Lisa wrote to me a few weeks back, asking for some help with her wedding.
“Hi. We are marrying in August. I have 5 sons and am looking for suggestions how they could all walk me down the aisle without it appearing that they are my bodyguards 🙂 Their ages range from 16-23. Any ideas? Thank you!“
Actually, Lisa – a few of my wedding industry friends and I do have a couple of ideas for you!
Photo Courtesy of: Miranda Laine Photography
My thought is to ask the boys if they want to escort you at all. I know, I know – they should be grown up enough to do it and want to do it but, alas, this is real life and they are teenagers sooooo… they might not. In fact, all but one may opt out and you may not even have to make a plan for multiple kids at all. But, straight up, their butts better be in the family photographs. Tell them I said so.
If they all do want to participate, then it might be nice for them to line the aisle at intervals. Then, you can walk alone down the aisle and meet them along the way for a special one-on-one moment with each kid individually.

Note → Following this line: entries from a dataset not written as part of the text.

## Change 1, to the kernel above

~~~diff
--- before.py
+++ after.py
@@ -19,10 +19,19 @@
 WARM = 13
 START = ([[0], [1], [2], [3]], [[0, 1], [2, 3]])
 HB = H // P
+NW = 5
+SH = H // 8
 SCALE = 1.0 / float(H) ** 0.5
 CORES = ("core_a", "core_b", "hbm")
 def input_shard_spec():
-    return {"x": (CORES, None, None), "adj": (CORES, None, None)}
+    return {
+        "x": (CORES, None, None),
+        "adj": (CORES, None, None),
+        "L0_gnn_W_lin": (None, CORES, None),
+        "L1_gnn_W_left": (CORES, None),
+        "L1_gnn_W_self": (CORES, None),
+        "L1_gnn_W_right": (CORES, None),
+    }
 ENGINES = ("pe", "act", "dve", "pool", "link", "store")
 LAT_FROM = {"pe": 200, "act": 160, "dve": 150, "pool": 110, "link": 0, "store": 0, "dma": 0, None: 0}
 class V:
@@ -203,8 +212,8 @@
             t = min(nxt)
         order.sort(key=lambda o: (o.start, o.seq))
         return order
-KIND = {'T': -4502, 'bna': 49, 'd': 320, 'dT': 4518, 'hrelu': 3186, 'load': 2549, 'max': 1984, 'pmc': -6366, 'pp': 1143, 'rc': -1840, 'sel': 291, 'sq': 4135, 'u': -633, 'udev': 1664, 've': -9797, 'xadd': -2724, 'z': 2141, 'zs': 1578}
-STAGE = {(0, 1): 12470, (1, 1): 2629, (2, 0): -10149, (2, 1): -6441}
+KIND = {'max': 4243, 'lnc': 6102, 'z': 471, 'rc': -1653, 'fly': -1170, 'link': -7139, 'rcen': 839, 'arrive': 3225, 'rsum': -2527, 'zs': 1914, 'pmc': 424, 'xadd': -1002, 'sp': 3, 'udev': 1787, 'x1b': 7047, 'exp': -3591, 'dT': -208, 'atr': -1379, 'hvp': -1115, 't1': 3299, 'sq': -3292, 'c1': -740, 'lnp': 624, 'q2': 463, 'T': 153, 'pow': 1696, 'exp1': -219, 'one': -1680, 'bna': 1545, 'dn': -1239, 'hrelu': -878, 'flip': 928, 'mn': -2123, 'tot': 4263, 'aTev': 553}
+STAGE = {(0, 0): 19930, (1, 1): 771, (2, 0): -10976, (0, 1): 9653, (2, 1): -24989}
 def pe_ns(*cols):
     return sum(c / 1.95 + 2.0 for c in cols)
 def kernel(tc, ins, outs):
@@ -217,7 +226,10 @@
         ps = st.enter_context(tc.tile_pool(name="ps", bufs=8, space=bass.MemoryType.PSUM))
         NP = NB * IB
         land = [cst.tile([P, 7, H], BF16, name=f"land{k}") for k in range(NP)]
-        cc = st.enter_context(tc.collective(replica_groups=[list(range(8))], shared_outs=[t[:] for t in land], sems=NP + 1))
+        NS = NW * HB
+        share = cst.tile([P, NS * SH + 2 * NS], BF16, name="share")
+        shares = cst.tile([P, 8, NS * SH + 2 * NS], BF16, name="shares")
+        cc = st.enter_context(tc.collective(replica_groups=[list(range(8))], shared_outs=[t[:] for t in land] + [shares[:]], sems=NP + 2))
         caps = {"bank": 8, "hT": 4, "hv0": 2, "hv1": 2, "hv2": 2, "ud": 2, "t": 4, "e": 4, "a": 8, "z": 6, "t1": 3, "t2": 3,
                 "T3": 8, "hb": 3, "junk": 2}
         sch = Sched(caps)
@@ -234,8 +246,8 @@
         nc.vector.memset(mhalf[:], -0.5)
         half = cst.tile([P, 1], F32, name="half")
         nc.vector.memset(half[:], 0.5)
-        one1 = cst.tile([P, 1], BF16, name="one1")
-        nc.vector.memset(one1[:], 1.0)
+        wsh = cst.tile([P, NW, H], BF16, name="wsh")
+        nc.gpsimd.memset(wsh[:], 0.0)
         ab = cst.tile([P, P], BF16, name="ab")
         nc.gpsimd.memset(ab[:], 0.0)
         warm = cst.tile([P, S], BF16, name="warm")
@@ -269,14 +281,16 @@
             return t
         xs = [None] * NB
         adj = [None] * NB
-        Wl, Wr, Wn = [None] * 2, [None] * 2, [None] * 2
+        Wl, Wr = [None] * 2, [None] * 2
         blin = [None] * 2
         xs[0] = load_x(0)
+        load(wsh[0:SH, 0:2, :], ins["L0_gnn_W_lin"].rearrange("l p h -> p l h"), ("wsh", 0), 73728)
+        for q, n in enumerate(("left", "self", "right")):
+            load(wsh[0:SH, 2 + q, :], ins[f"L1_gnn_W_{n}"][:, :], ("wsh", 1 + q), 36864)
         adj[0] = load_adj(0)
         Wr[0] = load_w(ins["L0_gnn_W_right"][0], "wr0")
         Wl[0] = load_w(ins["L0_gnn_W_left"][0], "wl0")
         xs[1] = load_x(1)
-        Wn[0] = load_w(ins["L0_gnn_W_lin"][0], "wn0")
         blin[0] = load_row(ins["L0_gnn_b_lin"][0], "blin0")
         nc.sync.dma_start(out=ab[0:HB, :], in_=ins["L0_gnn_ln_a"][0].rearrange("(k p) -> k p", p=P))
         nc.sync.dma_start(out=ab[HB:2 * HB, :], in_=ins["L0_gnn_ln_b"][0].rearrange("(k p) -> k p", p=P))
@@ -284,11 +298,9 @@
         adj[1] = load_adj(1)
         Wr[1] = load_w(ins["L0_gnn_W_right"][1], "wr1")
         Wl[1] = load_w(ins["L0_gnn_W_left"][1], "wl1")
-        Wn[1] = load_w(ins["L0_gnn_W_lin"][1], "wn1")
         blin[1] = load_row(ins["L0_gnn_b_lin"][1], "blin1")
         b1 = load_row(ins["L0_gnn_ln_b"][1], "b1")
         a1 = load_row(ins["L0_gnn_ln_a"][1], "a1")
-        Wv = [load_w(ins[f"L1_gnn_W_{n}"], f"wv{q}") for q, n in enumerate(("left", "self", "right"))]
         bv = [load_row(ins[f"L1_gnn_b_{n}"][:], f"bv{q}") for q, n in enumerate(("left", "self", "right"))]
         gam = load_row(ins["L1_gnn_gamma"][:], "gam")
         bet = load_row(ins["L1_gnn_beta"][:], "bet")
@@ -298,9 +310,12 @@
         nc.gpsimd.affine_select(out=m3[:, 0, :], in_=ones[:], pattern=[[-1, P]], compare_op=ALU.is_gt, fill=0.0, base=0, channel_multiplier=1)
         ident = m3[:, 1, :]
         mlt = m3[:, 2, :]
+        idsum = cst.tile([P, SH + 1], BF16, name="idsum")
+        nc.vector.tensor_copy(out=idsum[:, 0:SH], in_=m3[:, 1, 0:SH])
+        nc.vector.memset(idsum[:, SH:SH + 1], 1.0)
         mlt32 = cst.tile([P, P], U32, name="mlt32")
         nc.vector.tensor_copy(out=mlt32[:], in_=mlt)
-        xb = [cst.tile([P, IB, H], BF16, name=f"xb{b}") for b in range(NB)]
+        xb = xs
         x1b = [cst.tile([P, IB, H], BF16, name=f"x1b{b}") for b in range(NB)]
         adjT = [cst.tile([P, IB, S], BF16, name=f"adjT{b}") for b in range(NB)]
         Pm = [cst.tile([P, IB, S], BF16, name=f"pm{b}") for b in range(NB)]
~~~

Here's a few more ideas from other wedding professionals:
“Choose one son to start your walk down the aisle with you. Have the others spread themselves out along the length of the aisle. Son 1 can walk you to where Son 2 is standing, at which point Son 1 hands you off to Son 2. Son 2 will walk you to where Son 3 is standing and hand you off to him. Repeat this the entire length of the aisle until you're at the altar. This will give each son a few precious moments along the aisle with you without it looking like you have your own entourage.” – Victoria of Burgh Brides
“I love this! I did something similar with a groom and his sisters last year. He had four sisters. What we did was similar to what [Victoria] said above, about greeting each [son] at a specific spot, but instead of releasing each sister as [the groom] went, they actually joined as they walked, with the most recent sister in the front with the groom. Only two walked in front (groom and sister), and the rest filed behind, coupled. it didn't feel body-guard-ish, it felt like a whole community was bringing him to the altar.” – Renee of Moxie Bright Events
“My suggestion would be the same as Renee's, plus the logistical angle of working it out at the rehearsal, with EVERYONE present. Patiently go through it a couple of times, see how it looks and feels, figure out where everyone stands, when everyone gets to go. Be patient enough to run through it a couple of times at the rehearsal. It's going to be this great, epic thing that no one is going to forget. Definitely have someone videograph it at the wedding, too. It's going to be really cool.” – Liz of Silver Charm Events
“It would be a nice touch to order the boys starting with the youngest and ending with the oldest escorting their mom to the altar. I just got all choked up thinking about it.” – Renee of Moxie Bright Events
Let me know what you decide to do, Lisa!